- EXERCISE BRIEF:
Look through the entries. Copy each line that has the word "chance".

- DATA SUPPLIED:

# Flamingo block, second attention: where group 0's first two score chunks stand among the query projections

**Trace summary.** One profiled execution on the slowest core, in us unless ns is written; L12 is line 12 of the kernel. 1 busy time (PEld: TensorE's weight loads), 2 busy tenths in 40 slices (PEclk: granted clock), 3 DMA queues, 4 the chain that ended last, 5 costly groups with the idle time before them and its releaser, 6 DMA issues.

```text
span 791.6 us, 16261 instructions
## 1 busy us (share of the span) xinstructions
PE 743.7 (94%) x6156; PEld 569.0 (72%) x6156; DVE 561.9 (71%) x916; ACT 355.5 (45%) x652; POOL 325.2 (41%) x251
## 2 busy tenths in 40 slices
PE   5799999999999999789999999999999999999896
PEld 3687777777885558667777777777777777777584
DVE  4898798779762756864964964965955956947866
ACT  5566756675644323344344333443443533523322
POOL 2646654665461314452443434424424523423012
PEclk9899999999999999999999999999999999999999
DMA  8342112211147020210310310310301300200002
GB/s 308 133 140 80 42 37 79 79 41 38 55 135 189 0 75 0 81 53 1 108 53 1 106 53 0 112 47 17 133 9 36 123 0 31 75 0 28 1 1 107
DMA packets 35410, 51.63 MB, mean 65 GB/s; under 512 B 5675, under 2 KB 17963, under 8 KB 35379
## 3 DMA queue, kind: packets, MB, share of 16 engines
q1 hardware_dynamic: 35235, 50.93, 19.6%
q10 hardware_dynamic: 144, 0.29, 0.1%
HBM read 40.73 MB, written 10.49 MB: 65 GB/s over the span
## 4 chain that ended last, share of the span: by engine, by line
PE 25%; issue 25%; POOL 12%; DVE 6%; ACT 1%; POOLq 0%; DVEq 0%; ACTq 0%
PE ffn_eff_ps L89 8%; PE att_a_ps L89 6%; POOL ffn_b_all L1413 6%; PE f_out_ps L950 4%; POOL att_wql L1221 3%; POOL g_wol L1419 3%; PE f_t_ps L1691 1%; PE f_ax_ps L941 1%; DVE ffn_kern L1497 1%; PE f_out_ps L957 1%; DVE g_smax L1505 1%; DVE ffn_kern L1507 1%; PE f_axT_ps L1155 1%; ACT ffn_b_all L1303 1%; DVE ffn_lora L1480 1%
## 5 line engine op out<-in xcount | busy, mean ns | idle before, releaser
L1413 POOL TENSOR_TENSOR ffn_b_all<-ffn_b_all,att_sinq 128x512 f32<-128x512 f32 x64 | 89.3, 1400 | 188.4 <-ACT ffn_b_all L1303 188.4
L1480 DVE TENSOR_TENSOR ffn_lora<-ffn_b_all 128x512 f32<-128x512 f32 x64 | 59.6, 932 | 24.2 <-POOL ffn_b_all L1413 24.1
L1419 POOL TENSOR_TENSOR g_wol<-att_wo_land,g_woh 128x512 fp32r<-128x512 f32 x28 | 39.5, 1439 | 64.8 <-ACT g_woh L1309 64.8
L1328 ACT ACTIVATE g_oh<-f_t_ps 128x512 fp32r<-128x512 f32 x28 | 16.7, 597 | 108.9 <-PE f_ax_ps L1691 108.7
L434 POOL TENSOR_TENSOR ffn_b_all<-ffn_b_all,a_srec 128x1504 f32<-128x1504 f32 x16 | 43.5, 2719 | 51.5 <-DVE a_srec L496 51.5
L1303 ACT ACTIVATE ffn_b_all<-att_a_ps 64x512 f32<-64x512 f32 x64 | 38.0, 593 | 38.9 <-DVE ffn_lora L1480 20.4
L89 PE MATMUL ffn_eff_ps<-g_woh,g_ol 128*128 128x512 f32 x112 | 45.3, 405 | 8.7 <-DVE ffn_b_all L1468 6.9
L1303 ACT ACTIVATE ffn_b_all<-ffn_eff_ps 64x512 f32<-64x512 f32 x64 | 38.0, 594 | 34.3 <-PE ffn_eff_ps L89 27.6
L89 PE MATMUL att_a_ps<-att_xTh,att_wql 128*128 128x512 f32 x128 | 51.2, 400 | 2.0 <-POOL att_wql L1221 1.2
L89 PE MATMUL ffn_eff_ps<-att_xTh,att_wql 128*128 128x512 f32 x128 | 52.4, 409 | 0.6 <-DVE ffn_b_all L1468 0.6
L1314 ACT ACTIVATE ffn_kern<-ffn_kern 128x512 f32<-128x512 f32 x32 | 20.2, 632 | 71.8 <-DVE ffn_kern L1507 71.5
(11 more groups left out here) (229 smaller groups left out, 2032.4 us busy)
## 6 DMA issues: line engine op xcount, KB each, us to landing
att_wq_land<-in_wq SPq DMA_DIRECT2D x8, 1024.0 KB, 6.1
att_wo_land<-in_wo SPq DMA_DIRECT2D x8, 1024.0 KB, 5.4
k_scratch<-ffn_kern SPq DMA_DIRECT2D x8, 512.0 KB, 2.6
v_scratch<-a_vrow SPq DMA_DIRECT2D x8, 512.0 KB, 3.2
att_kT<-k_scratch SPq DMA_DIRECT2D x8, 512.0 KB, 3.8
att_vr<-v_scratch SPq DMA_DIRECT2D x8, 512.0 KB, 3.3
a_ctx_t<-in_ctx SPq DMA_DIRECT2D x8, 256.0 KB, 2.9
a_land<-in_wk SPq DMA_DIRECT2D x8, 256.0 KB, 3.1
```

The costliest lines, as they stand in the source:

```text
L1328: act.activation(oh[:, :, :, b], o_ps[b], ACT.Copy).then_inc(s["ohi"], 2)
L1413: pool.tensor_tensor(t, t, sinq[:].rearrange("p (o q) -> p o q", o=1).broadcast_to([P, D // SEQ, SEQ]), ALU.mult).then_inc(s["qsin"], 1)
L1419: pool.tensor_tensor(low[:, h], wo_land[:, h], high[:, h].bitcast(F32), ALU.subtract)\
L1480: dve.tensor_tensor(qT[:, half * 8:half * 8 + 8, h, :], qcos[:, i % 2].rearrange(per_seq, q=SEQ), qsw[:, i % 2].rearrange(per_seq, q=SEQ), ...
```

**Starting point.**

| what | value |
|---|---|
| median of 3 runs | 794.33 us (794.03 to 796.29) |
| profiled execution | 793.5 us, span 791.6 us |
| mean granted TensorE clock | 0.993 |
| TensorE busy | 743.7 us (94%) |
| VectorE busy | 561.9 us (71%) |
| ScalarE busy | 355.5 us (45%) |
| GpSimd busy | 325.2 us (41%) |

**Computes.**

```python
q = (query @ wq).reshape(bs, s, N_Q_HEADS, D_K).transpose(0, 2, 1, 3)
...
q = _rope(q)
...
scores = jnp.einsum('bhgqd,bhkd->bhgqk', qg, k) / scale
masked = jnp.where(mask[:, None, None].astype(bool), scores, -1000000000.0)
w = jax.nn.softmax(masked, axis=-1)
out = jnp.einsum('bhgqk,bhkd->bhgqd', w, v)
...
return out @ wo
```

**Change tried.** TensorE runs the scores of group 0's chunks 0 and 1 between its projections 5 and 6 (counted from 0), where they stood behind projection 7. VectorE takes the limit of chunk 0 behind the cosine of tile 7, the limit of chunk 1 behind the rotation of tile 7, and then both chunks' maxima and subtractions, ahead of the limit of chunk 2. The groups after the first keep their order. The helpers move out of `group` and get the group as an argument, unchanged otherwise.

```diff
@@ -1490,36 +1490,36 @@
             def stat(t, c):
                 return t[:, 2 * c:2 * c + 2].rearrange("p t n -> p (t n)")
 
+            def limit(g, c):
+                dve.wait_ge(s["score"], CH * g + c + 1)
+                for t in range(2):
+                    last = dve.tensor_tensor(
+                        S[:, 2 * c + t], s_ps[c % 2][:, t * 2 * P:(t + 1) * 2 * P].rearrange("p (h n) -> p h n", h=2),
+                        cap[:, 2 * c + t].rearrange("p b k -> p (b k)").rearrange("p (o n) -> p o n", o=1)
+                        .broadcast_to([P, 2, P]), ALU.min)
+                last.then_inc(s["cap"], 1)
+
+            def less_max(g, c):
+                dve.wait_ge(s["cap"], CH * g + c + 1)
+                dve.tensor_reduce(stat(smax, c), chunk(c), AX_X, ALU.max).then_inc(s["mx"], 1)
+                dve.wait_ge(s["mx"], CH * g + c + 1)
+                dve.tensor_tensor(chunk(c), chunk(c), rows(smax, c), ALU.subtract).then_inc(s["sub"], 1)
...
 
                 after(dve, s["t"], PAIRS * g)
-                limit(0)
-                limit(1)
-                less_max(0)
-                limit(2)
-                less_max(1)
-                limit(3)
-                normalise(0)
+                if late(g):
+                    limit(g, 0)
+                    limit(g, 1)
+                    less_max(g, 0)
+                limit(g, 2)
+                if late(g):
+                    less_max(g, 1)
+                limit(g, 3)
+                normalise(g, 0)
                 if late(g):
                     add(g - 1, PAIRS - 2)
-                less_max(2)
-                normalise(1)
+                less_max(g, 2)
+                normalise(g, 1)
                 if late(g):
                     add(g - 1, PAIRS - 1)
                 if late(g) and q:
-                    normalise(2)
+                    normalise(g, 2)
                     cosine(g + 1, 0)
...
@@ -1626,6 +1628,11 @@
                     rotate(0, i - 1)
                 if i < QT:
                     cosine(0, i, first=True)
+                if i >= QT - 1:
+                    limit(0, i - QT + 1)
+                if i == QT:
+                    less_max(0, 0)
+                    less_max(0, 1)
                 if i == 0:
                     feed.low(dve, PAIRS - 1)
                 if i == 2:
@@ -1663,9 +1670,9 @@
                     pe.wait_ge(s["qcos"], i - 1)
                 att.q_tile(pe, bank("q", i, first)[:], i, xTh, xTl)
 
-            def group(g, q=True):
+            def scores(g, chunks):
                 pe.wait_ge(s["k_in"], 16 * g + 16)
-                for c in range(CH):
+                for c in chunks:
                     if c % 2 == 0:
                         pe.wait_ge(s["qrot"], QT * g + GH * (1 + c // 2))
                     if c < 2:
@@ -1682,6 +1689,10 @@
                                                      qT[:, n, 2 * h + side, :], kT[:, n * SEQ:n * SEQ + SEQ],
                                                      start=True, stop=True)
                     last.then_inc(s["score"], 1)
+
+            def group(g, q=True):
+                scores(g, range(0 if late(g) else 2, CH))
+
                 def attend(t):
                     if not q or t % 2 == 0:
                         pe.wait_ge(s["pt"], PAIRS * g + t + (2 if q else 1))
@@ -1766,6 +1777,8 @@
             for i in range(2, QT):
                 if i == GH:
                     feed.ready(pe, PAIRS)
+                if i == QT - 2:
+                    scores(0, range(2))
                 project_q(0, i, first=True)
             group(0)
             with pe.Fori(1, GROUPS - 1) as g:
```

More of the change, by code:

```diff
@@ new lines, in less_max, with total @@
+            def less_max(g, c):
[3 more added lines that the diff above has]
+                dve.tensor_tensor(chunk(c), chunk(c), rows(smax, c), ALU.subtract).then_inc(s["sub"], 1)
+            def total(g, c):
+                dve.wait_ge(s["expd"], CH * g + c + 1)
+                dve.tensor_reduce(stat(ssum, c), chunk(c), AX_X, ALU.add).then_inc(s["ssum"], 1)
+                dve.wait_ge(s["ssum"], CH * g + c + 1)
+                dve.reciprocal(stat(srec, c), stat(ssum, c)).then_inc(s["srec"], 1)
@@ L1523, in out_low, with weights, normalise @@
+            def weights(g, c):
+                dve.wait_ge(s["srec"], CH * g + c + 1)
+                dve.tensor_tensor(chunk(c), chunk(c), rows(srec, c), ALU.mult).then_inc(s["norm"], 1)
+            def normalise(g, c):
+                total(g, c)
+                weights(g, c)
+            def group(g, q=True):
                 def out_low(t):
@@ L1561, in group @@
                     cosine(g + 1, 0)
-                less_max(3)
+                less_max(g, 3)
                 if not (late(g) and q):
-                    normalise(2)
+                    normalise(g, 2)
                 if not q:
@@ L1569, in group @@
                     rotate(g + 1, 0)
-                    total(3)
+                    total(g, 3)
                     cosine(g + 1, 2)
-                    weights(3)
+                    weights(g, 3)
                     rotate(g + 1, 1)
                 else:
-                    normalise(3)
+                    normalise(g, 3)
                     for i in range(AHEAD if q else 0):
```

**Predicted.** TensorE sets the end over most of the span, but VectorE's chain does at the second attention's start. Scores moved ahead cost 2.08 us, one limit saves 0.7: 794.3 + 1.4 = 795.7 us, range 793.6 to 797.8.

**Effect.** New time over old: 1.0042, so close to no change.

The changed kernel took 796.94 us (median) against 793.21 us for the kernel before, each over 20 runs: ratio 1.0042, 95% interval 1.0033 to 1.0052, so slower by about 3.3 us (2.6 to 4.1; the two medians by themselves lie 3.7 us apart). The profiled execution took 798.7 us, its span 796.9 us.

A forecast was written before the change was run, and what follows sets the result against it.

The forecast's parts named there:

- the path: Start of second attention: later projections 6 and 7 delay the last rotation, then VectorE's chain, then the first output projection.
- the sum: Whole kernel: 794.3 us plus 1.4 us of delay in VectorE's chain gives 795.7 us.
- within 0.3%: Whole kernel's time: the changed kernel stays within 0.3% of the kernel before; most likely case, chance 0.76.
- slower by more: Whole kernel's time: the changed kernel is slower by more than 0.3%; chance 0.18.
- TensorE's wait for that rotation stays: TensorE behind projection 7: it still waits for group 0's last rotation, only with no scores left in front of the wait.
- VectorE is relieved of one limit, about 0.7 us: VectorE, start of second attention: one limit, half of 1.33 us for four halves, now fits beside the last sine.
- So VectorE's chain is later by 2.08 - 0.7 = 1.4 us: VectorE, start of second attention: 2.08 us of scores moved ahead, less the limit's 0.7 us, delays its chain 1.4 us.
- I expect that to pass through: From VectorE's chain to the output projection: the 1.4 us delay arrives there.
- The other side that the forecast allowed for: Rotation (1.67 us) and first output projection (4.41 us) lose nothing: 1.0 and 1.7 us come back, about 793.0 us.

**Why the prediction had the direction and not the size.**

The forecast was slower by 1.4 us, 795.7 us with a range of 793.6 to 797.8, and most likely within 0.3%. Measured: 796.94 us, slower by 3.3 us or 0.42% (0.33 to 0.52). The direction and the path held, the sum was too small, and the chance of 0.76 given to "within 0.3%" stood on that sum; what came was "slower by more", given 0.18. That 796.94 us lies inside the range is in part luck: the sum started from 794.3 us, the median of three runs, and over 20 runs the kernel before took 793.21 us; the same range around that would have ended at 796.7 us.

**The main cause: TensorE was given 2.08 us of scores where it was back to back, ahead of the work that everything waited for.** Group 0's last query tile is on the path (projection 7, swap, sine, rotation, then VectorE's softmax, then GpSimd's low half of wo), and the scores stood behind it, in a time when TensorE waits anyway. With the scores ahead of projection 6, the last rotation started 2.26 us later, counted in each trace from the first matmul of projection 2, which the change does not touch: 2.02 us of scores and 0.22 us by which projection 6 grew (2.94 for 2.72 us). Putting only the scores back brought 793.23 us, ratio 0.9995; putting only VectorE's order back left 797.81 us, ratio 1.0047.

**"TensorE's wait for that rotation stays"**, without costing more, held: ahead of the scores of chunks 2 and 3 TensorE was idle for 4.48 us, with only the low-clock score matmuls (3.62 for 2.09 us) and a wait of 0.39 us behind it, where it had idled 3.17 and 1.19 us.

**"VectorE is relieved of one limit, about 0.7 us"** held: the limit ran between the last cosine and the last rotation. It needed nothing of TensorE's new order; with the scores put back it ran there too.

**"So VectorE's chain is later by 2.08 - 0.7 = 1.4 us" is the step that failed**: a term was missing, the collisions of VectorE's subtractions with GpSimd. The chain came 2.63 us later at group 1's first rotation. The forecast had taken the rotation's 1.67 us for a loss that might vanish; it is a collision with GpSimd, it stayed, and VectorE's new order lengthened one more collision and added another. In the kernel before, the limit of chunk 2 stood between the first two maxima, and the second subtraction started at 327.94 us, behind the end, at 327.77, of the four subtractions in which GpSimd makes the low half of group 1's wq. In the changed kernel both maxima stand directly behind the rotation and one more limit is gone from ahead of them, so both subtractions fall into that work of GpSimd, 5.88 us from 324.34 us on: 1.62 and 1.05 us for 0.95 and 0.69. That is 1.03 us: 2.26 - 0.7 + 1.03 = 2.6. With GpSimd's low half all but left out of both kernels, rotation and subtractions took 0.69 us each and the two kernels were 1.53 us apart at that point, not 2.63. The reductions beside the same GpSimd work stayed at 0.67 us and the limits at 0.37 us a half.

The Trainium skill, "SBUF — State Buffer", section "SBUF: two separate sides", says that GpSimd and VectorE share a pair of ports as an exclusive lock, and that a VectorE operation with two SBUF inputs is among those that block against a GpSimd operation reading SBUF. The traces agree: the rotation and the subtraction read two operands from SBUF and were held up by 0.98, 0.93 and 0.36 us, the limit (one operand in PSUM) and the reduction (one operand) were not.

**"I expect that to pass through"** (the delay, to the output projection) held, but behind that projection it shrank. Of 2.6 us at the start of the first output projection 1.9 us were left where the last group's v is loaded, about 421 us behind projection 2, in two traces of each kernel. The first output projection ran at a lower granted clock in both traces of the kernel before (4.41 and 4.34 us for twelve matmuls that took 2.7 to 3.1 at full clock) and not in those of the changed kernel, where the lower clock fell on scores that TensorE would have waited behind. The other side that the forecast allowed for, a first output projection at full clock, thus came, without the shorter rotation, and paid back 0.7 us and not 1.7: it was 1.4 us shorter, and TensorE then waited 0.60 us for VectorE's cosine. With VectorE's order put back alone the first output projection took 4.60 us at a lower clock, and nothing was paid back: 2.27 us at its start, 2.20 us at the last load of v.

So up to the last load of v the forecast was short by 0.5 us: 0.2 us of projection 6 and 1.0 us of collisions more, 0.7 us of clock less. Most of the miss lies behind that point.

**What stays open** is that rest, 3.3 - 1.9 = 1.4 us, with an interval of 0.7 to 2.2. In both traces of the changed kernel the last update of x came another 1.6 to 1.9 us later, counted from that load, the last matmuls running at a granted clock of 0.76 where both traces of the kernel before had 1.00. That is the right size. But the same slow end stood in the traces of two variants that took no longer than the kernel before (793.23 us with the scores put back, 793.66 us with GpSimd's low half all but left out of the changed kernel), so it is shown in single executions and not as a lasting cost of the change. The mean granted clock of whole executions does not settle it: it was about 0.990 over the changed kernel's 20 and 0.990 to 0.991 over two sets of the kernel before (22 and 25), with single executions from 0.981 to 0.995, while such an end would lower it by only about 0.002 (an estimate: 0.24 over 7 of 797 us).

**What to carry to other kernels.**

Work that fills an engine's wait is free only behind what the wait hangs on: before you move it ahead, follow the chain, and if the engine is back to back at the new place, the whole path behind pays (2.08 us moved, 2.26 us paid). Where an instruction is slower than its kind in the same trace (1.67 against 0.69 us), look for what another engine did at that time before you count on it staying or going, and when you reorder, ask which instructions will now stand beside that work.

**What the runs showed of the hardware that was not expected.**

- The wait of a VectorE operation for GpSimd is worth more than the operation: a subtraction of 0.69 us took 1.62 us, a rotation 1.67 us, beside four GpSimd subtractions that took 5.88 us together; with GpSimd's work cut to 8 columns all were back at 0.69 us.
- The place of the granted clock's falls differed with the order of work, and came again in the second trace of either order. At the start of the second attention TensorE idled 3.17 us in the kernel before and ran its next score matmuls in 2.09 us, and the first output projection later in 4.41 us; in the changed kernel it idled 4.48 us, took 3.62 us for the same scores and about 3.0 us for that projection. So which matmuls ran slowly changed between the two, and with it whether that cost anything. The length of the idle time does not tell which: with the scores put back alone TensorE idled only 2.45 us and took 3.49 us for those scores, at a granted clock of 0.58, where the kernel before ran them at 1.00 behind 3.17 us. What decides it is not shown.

- SOLUTION BELOW:
- within 0.3%: Whole kernel's time: the changed kernel stays within 0.3% of the kernel before; most likely case, chance 0.76.
- slower by more: Whole kernel's time: the changed kernel is slower by more than 0.3%; chance 0.18.
The forecast was slower by 1.4 us, 795.7 us with a range of 793.6 to 797.8, and most likely within 0.3%. Measured: 796.94 us, slower by 3.3 us or 0.42% (0.33 to 0.52). The direction and the path held, the sum was too small, and the chance of 0.76 given to "within 0.3%" stood on that sum; what came was "slower by more", given 0.18. That 796.94 us lies inside the range is in part luck: the sum started from 794.3 us, the median of three runs, and over 20 runs the kernel before took 793.21 us; the same range around that would have ended at 796.7 us.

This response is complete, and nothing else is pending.